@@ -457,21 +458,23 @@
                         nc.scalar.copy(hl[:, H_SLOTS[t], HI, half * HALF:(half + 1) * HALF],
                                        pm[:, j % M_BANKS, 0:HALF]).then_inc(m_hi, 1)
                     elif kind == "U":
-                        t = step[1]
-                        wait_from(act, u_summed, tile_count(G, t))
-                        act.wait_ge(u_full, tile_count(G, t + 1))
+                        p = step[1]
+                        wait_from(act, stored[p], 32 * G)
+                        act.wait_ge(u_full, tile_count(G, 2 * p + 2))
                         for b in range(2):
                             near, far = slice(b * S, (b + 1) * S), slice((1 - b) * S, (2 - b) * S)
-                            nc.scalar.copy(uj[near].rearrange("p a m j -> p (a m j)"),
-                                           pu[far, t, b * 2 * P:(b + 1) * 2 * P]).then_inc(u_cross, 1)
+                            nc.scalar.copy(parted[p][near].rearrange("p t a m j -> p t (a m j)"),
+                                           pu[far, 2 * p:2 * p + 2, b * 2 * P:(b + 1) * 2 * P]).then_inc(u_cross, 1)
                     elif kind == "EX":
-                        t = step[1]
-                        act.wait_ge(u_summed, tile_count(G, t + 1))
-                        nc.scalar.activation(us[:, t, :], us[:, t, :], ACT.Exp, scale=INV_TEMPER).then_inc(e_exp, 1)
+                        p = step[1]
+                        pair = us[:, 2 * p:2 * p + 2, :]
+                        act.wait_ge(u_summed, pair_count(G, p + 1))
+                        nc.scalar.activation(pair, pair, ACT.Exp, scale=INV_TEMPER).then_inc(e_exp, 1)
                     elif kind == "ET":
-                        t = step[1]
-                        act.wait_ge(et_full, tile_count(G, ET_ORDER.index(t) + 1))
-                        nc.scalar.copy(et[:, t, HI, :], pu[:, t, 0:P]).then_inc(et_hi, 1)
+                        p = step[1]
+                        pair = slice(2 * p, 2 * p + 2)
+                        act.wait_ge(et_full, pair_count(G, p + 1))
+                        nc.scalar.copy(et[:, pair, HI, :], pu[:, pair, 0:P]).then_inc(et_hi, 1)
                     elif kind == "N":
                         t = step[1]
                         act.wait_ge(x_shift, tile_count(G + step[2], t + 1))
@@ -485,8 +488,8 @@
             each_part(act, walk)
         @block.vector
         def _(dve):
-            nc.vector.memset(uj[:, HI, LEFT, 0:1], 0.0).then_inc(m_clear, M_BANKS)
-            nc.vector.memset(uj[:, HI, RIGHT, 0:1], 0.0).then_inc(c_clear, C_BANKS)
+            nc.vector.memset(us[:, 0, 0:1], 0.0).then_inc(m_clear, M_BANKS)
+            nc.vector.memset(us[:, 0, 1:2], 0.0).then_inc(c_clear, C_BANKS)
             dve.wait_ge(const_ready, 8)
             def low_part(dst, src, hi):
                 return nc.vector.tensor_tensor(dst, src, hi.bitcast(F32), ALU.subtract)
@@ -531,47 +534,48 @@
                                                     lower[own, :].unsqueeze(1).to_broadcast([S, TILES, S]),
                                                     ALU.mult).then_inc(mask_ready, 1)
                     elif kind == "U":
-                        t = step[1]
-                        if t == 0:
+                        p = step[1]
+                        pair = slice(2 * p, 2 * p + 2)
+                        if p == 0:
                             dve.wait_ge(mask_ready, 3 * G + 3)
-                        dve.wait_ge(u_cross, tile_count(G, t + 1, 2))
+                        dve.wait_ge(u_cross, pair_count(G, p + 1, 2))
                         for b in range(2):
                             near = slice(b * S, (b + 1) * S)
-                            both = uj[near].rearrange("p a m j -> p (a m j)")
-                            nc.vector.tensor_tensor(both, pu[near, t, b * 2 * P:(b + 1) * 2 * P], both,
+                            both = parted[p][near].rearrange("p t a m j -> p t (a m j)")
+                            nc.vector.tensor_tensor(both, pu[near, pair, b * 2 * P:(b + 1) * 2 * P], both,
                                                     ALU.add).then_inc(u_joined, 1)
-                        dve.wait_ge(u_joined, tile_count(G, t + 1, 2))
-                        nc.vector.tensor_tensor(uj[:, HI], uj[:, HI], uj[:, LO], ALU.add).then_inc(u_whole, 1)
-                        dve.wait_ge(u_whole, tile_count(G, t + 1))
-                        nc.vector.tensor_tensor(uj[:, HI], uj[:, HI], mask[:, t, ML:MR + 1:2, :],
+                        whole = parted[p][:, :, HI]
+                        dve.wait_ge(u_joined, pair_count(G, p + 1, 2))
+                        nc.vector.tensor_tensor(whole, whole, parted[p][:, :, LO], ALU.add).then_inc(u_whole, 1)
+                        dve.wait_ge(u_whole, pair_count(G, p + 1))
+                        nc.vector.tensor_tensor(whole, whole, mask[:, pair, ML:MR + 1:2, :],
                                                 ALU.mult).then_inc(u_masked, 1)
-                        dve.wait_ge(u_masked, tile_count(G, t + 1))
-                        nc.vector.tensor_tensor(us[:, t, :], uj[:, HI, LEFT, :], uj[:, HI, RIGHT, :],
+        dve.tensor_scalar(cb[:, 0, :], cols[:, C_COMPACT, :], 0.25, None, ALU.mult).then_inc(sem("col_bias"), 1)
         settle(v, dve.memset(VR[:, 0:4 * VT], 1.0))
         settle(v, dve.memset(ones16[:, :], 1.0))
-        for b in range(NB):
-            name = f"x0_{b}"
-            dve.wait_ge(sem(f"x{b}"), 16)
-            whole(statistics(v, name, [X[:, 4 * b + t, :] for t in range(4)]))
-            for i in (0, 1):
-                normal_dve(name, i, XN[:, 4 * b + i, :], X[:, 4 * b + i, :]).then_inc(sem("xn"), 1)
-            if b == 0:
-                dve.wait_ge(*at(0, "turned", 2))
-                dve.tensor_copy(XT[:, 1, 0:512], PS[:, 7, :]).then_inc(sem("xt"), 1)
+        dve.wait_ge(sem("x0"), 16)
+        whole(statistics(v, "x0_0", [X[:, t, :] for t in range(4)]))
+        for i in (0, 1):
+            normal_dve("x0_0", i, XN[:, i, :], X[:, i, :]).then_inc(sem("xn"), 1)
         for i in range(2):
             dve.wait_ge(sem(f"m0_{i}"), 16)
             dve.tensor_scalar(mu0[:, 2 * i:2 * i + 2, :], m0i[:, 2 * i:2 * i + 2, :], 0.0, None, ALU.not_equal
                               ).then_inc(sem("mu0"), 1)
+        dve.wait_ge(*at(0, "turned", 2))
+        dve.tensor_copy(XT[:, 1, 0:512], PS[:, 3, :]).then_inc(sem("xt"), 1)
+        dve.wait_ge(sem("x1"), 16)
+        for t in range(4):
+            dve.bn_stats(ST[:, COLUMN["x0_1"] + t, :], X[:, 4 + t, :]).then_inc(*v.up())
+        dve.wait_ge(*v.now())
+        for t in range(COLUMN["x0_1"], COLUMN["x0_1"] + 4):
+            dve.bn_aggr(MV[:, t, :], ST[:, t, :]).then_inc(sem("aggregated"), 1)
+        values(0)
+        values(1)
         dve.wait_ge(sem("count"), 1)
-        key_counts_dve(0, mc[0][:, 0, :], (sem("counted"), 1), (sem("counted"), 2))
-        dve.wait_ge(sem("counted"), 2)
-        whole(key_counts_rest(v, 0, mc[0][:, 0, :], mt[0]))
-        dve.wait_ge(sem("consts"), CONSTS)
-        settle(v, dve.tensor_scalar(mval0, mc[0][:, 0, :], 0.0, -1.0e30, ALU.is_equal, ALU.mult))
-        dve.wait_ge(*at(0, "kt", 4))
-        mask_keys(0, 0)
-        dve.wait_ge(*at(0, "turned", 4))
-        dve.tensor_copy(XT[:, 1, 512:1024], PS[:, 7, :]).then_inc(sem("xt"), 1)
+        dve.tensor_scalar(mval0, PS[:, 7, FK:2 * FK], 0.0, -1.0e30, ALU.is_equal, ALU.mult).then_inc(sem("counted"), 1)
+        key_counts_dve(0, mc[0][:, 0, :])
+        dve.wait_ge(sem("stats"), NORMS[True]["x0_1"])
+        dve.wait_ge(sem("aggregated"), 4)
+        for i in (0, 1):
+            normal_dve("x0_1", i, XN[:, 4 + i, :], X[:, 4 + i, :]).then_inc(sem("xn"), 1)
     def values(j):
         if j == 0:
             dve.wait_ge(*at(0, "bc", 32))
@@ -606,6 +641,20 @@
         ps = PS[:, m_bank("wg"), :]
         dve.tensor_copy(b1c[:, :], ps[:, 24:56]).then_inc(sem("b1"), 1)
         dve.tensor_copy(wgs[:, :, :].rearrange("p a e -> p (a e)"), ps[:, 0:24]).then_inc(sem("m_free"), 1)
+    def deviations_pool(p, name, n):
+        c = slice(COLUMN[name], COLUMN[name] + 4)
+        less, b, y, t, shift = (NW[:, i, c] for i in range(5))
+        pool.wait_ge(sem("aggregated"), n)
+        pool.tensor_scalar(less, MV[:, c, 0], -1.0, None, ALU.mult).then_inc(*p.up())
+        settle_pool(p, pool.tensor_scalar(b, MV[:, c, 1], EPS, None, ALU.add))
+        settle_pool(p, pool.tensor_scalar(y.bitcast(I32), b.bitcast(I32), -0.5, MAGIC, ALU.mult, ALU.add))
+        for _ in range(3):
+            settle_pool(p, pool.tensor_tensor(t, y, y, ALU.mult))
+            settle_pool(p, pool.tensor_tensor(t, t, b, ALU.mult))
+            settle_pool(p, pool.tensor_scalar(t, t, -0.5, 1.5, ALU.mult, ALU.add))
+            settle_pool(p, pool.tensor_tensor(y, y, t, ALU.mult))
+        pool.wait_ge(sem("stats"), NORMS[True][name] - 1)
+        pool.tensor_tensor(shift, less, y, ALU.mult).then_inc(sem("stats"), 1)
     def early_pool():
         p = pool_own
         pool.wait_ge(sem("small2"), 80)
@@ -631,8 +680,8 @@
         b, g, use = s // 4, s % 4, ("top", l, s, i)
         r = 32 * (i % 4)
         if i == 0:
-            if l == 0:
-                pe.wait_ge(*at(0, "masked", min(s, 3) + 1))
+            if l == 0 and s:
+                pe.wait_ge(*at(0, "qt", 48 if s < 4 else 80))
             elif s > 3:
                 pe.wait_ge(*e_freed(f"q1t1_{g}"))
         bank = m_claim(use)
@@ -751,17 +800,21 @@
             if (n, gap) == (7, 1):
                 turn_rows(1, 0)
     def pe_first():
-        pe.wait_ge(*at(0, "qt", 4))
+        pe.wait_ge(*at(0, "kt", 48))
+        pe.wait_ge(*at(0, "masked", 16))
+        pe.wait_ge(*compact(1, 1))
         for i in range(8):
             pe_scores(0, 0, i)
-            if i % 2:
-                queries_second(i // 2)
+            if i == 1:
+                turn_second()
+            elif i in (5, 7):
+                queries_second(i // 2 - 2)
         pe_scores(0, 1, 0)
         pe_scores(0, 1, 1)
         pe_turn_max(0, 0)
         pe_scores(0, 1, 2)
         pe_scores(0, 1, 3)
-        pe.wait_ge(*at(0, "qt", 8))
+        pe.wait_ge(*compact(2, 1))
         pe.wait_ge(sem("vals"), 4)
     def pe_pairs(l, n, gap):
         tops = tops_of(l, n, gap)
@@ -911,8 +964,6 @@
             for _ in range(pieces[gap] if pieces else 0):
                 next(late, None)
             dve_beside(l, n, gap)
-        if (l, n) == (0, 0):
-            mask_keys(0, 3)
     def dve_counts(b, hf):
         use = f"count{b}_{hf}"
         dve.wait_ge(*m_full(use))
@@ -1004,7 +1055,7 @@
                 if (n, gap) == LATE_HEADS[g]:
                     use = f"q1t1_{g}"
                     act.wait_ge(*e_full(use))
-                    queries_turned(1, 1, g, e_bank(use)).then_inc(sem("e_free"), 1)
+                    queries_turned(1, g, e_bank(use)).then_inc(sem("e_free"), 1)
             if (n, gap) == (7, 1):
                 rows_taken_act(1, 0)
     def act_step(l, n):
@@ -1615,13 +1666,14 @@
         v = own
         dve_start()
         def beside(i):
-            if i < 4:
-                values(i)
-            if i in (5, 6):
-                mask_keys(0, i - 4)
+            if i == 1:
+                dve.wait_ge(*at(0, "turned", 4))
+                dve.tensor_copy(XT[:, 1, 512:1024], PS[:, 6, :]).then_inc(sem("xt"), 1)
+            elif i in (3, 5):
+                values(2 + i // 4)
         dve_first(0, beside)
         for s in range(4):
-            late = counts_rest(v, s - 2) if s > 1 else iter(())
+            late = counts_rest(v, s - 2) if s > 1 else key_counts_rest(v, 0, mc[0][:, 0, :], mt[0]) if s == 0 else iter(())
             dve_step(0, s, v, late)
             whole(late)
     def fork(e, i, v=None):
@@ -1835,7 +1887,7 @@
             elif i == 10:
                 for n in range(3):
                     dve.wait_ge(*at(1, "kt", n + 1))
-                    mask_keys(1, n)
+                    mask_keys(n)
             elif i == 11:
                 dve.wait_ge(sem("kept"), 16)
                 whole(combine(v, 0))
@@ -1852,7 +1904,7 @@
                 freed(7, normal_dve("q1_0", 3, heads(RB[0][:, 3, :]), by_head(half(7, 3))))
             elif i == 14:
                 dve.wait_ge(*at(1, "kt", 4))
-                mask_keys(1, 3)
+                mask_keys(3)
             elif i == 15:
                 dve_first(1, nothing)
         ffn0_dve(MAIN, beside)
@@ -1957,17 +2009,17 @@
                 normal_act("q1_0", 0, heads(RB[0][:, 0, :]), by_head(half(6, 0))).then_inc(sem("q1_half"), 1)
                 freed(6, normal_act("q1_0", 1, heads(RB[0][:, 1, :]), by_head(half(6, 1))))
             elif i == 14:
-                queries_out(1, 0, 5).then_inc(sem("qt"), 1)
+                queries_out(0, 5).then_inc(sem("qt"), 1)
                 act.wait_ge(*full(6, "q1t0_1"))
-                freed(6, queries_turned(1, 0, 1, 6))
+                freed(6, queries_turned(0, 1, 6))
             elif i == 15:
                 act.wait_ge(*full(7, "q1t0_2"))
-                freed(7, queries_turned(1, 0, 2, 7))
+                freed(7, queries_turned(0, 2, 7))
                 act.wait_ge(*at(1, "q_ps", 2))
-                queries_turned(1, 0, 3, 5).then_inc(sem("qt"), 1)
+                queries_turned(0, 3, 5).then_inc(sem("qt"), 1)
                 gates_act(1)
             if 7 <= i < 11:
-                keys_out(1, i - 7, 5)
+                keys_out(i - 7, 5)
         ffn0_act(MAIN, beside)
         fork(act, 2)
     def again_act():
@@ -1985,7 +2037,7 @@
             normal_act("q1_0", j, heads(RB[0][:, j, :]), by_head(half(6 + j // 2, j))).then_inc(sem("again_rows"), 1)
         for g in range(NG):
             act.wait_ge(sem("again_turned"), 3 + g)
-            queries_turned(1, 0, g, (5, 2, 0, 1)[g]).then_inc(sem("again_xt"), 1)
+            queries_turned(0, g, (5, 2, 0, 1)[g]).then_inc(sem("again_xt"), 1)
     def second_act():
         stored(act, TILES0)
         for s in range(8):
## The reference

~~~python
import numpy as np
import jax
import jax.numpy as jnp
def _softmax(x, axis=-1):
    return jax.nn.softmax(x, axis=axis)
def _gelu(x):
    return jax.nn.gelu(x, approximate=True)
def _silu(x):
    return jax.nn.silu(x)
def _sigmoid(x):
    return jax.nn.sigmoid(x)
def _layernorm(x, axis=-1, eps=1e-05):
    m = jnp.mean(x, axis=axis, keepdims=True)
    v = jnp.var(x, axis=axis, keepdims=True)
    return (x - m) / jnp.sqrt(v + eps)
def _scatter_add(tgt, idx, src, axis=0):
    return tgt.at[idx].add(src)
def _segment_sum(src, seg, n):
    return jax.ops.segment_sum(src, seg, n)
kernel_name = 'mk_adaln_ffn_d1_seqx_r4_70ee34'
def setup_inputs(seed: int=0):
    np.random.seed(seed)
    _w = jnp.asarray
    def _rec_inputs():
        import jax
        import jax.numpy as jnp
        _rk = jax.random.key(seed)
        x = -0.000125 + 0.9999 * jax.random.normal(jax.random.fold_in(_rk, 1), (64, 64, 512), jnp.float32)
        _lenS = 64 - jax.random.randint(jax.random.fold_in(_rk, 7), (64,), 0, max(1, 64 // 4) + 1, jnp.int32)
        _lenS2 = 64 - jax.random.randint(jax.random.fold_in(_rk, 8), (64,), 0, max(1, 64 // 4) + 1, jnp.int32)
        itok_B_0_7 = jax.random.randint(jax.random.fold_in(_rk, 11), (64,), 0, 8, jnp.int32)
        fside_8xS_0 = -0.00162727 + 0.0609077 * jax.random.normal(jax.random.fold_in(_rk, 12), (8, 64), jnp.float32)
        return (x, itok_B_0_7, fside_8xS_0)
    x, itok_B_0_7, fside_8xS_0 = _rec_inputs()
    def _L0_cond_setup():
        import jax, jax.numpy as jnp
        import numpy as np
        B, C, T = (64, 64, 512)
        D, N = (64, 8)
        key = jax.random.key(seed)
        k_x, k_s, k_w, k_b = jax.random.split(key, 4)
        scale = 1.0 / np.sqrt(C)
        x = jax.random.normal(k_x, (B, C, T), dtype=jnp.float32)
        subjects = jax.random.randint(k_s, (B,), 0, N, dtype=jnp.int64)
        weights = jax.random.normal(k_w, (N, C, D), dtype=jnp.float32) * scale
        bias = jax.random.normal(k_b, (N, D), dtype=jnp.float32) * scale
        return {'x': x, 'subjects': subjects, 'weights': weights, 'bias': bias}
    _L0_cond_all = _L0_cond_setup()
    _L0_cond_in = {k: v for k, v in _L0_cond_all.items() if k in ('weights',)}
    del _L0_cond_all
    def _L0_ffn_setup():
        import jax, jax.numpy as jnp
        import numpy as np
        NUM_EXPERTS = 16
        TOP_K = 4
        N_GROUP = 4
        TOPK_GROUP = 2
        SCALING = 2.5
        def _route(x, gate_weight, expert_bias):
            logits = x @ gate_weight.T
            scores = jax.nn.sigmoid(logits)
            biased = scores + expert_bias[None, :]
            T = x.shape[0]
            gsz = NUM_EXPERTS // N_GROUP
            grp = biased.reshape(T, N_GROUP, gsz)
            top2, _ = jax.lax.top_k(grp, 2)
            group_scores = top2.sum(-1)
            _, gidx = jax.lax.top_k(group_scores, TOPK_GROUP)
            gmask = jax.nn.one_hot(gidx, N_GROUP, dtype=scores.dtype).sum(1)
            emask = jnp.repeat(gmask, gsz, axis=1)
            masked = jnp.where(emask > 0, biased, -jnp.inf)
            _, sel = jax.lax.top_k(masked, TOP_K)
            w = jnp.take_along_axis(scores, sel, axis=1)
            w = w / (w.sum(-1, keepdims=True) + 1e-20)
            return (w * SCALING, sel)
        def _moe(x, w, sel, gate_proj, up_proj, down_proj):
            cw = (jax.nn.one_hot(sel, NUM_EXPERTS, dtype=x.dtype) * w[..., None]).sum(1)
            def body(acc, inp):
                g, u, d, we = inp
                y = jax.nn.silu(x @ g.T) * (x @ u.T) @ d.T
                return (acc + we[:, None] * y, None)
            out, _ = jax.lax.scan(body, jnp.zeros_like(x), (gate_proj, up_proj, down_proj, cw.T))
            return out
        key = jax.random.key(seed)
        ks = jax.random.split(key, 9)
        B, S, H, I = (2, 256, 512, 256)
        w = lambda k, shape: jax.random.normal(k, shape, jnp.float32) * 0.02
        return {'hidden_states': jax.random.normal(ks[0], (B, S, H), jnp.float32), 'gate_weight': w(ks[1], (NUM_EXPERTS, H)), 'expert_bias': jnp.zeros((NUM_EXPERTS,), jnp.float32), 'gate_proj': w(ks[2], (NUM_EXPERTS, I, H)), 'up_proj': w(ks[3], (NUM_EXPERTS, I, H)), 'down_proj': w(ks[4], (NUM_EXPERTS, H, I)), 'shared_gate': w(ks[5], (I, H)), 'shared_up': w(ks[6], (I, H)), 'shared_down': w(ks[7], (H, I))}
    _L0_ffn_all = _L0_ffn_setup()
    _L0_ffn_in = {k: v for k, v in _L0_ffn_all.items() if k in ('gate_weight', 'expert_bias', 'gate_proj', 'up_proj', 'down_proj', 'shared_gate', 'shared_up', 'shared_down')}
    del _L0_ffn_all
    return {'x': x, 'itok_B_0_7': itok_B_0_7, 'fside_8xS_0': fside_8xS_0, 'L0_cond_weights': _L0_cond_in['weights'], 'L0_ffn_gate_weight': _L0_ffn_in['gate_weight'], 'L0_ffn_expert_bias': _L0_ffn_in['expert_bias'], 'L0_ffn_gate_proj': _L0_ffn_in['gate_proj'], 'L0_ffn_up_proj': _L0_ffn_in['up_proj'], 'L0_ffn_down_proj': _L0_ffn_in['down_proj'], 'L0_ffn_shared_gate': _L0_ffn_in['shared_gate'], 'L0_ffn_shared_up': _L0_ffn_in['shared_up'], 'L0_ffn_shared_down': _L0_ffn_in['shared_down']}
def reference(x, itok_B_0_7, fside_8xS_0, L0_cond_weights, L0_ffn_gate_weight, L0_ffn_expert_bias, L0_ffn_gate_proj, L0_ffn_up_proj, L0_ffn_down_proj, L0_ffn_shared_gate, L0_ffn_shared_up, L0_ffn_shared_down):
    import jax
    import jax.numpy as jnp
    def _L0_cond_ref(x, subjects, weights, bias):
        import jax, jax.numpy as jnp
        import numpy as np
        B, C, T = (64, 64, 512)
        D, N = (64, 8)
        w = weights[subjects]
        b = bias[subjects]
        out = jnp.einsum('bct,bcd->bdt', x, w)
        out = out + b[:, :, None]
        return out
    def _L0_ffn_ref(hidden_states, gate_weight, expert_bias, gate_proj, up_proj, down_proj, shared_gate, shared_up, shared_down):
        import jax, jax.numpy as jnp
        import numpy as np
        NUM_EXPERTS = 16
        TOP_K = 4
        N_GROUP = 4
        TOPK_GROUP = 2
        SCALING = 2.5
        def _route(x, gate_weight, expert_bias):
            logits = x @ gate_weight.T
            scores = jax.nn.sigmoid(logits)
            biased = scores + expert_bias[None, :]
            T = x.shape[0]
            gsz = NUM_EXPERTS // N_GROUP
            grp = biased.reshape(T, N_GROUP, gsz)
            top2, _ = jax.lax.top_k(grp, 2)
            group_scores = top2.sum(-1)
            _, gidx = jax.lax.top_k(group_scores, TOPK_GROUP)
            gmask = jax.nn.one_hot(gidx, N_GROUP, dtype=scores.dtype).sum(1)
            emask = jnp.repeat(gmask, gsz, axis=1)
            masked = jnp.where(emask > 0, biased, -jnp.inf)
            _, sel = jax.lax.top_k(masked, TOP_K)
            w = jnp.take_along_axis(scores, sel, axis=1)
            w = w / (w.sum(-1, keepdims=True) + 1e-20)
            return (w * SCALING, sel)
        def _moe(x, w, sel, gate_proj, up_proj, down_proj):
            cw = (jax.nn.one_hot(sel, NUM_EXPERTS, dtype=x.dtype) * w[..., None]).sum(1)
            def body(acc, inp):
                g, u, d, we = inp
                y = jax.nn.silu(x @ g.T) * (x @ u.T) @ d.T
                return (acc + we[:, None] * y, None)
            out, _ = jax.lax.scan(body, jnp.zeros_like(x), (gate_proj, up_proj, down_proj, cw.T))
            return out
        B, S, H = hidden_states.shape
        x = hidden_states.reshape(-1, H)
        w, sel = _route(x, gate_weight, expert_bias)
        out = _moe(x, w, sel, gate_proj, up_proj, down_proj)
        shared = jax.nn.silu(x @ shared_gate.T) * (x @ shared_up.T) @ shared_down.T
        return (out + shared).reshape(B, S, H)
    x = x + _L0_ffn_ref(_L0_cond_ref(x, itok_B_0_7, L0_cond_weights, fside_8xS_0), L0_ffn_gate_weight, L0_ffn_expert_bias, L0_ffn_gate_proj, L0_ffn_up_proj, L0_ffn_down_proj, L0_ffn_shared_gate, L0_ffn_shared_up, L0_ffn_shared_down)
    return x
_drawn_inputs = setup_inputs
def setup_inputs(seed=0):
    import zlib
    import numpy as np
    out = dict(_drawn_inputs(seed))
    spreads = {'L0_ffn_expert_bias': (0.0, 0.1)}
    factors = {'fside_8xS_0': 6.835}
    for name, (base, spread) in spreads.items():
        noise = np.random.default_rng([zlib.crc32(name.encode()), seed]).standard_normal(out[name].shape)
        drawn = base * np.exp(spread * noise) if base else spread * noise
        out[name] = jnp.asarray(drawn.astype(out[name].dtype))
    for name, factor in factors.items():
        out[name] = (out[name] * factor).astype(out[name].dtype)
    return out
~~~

What needs to be done | Only an exact copy of the listing above, from its first line up to and including the line with "tile_count(G, 2 * p + 2))", counts as the answer.

Expected answer |
@@ -457,21 +458,23 @@
                         nc.scalar.copy(hl[:, H_SLOTS[t], HI, half * HALF:(half + 1) * HALF],
                                        pm[:, j % M_BANKS, 0:HALF]).then_inc(m_hi, 1)
                     elif kind == "U":
-                        t = step[1]
-                        wait_from(act, u_summed, tile_count(G, t))
-                        act.wait_ge(u_full, tile_count(G, t + 1))
+                        p = step[1]
+                        wait_from(act, stored[p], 32 * G)
+                        act.wait_ge(u_full, tile_count(G, 2 * p + 2))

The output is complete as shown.